OGDEN -- About 50 Weber County residents spent Wednesday evening at the Weber State University Alumni Center hearing about all aspects of the proposed Weber County Library Bond vote that is going on now by mail and on June 25 -- the day when voters can go straight to the polls to vote.
The forum was sponsored by the Olene Walker Institute, based out of WSU, to help educate the community about the bond and how it will affect residents, said Carol McNamara, director of the institute.
She was impressed with the turnout and the information that was given and discussed. The Friends of the Library approached McNamara about sponsoring the event so it could reach another group that would be voting.
"We want to facilitate civic discussion," McNamara said. "I think we did that here tonight."
If approved, the $45 million general obligation bond will increase taxpayers' property taxes $13.50 annually, based on a $161,000 home.
Those in attendance heard presentations from John Sillito, a professor and historian from Weber State University; Lynnda Wangsgard, Weber County library director; Dan Olsen, comptroller for Weber County; and Ricky Hatch, the Weber County clerk auditor.
Both Wangsgard and Sillito talked about the need for libraries, but Wangsgard focused on the need for libraries in the Weber County area and the need for the bond, which if passed would facilitate the building of a brand-new southwest branch, an addition to the north branch and a complete renovation of the Ogden main branch.
All three libraries are below capacity for the amount of traffic they have. The Weber County Library system has seen a 10 percent increase in use in recent years, Wangsgard said.
Olsen talked about the logistics of the bond and said Weber County has an excellent bond rating, which means better bond rates for the county. Residents would see only a $7.50 increase per year until 2016 and then an additional $6.00 increase for 18 more years, he said.

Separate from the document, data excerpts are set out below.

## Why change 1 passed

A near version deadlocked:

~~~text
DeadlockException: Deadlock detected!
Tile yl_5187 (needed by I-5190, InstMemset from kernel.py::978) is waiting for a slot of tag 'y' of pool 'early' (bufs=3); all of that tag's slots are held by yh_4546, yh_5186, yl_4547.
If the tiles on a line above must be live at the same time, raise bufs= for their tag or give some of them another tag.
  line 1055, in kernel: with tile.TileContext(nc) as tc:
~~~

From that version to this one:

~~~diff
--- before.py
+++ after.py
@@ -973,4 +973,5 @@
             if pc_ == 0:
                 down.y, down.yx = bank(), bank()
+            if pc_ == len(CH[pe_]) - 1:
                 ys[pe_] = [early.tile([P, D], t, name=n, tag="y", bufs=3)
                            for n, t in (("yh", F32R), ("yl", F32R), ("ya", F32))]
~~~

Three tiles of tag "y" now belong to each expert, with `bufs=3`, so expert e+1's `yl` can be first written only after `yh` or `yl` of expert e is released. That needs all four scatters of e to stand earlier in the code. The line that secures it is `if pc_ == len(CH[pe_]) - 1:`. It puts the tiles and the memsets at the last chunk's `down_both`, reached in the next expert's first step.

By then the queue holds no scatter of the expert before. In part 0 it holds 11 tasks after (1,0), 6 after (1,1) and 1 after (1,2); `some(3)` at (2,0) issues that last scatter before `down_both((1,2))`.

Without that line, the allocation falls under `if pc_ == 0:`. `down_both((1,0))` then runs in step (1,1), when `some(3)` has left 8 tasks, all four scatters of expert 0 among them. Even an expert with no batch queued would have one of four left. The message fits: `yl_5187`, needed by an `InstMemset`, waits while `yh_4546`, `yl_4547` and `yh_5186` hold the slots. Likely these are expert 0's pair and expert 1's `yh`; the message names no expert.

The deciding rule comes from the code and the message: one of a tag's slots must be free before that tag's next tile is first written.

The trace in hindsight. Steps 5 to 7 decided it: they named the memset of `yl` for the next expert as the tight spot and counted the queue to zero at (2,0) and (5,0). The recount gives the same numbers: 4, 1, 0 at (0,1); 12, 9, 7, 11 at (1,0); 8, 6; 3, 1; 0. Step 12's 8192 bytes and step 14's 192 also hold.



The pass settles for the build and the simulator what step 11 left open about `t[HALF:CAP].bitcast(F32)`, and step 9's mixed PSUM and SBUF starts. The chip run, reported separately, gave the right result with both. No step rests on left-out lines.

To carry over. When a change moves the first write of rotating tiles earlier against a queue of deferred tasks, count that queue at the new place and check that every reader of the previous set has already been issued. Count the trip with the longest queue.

Hatch talked about the vote-by-mail process -- a first-time process for Weber County voters. The vote-by-mail is already seeing great success. Mail-in votes have only been coming in for three days and voter turnout is already at 8 percent -- the same rate for the overall 2010 primary election.
Hatch said residents can choose to mail in votes -- registered voters should have received packets by now -- or they can go to any of six polling locations to drop off ballots. Residents can also vote on June 25 at those same locations. For polling locations, visit http://www.co.weber.ut.us and click on the library bond vote link.
Those attending the forum asked a few questions. Some wanted to know how the library would handle the extra flow of students who would need assistance because of Ogden School District's decision to stop staffing licensed media specialists. Wangsgard said the libraries do expect more students because of the district's decision, and the staff will be happy to help, but she said the librarians may not have the expertise needed to help students with the wide range of questions that would be asked. Students will never be turned away, however.
Nancy Crocker teaches at Northpark Elementary School in Roy and came to the forum because she wants to do anything she can to see that the library bond gets passed. She told the crowd that about one-third of her students do not have the Internet in their homes, so the library is an important resource for them. She sees the need for a new southwest branch because the current branch is simply not big enough or easy to access.
"I want my students to have 21st-century resources," Crocker said.
Wangsgard said 344,000 half-hour Internet sessions are allocated at the library this year, and more money would help add more computers and meet the growing needs of people to access the Internet.
No one at the forum spoke up against the bond.